Alright, first thing I feel like I need to do is preface that the title of my blog is not to say that people talk to much or anything like that, but to simply state something I've learned over the years of my existence. Got it? Good! Now then, onto writing my thoughts.

So, just the other day I was over at a friends apartment with a lot of other people from the RFC group. We had a fantastic dinner followed by playing games and just enjoying each others company. Then, one of the people there commented that I hadn't really said a lot that night and was wondering why that was. My friend who's apartment we where in, a person that I just happened to have a conversation on this subject before, was quick to say that I liked to listen because it's how I learn. And so that's what I want to explain in this blog, my love for listening.

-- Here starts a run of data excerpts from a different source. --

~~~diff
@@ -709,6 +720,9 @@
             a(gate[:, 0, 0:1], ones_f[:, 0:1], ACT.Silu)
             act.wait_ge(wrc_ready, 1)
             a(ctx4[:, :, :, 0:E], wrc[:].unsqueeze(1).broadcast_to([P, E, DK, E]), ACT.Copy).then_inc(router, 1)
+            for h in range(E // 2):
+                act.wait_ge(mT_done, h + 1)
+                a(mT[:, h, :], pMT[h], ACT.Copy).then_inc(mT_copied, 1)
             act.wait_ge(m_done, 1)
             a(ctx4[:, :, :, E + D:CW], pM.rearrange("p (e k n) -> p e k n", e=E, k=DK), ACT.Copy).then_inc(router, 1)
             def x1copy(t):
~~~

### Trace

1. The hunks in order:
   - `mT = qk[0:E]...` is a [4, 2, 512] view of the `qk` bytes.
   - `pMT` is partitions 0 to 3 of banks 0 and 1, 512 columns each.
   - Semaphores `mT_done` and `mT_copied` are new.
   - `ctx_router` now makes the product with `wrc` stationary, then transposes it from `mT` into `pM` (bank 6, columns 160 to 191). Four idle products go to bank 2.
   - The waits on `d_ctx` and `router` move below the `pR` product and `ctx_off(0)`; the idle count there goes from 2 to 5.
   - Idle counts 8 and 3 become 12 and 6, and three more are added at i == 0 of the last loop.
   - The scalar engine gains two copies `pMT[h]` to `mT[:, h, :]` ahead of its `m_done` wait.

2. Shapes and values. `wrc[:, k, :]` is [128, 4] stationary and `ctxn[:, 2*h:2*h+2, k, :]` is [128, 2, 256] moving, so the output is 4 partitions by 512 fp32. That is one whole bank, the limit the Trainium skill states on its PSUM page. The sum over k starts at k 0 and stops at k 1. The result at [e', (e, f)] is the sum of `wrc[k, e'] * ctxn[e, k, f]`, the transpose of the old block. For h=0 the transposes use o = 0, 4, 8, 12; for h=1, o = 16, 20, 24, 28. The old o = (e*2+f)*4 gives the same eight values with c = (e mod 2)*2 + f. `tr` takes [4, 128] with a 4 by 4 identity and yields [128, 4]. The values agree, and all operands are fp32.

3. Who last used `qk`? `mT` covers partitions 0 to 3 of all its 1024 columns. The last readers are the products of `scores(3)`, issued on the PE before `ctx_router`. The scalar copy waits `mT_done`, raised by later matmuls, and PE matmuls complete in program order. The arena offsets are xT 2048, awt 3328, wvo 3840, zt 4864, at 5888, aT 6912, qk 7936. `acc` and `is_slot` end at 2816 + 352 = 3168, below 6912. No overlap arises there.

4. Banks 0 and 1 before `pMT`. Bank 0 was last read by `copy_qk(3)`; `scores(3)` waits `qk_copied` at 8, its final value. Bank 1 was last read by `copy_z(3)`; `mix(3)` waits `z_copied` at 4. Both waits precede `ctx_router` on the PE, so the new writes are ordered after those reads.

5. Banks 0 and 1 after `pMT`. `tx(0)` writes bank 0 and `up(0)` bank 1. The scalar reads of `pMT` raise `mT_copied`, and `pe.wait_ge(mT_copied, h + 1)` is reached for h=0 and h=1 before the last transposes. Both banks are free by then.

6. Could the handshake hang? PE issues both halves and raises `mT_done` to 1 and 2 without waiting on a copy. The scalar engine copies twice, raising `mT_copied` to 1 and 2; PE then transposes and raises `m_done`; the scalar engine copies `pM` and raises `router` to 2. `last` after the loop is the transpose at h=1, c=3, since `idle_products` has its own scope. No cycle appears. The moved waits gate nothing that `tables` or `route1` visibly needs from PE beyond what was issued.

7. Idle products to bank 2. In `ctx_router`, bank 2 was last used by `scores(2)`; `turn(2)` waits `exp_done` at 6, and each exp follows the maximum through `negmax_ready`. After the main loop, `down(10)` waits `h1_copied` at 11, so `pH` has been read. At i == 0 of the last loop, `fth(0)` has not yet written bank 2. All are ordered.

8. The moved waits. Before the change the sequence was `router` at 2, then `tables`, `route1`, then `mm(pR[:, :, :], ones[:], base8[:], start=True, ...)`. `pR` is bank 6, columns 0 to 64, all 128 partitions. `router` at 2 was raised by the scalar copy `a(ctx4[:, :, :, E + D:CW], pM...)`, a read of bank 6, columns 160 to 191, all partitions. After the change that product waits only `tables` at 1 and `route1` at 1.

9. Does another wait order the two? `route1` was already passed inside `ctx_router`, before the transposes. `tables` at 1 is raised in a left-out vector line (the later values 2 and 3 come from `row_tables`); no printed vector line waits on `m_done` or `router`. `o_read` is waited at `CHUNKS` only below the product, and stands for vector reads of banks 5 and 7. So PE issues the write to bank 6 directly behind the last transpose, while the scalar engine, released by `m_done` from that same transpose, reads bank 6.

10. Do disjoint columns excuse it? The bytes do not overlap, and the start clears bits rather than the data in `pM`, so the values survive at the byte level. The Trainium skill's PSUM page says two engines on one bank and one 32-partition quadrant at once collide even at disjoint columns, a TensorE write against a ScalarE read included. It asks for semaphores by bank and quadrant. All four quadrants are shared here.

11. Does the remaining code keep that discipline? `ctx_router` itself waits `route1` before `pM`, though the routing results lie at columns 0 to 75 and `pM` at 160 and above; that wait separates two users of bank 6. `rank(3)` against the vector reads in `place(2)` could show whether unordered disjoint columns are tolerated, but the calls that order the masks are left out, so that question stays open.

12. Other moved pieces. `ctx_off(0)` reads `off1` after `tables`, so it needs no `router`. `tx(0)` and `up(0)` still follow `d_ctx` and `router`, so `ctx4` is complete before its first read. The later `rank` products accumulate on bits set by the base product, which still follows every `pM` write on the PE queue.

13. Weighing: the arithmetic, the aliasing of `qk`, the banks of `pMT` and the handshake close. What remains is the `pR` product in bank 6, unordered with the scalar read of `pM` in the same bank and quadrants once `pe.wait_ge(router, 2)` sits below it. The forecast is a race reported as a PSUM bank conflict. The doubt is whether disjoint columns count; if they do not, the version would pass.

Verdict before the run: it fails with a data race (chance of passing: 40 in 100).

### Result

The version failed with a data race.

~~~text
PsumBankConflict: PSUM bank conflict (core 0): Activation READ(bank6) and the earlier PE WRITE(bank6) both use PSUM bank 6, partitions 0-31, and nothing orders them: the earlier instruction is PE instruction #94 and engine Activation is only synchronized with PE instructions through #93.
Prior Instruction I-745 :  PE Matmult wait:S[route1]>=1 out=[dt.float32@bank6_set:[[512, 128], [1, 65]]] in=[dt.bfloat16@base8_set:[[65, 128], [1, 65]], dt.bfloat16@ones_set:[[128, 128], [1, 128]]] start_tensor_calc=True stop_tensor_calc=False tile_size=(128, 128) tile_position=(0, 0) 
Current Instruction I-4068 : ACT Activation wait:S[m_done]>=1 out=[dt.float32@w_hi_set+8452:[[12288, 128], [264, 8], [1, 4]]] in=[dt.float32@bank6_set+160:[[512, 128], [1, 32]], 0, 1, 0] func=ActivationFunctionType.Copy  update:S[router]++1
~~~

My childhood is probably where this began, even if I really didn't know it back then. My sister was always one to talk and try to get attention when we were both kids, so I would usually spend most of my time listening to her, not by choice most of the time mind you. Also, most of my friends that lived in my neighborhood were kinda of the commanding type, ones who always just wanted to do what they wanted to do, so I would just listen to what they said and follow suit. As I grew up though, I began to see listening as something that was not something I just had to do, but what I wanted to do.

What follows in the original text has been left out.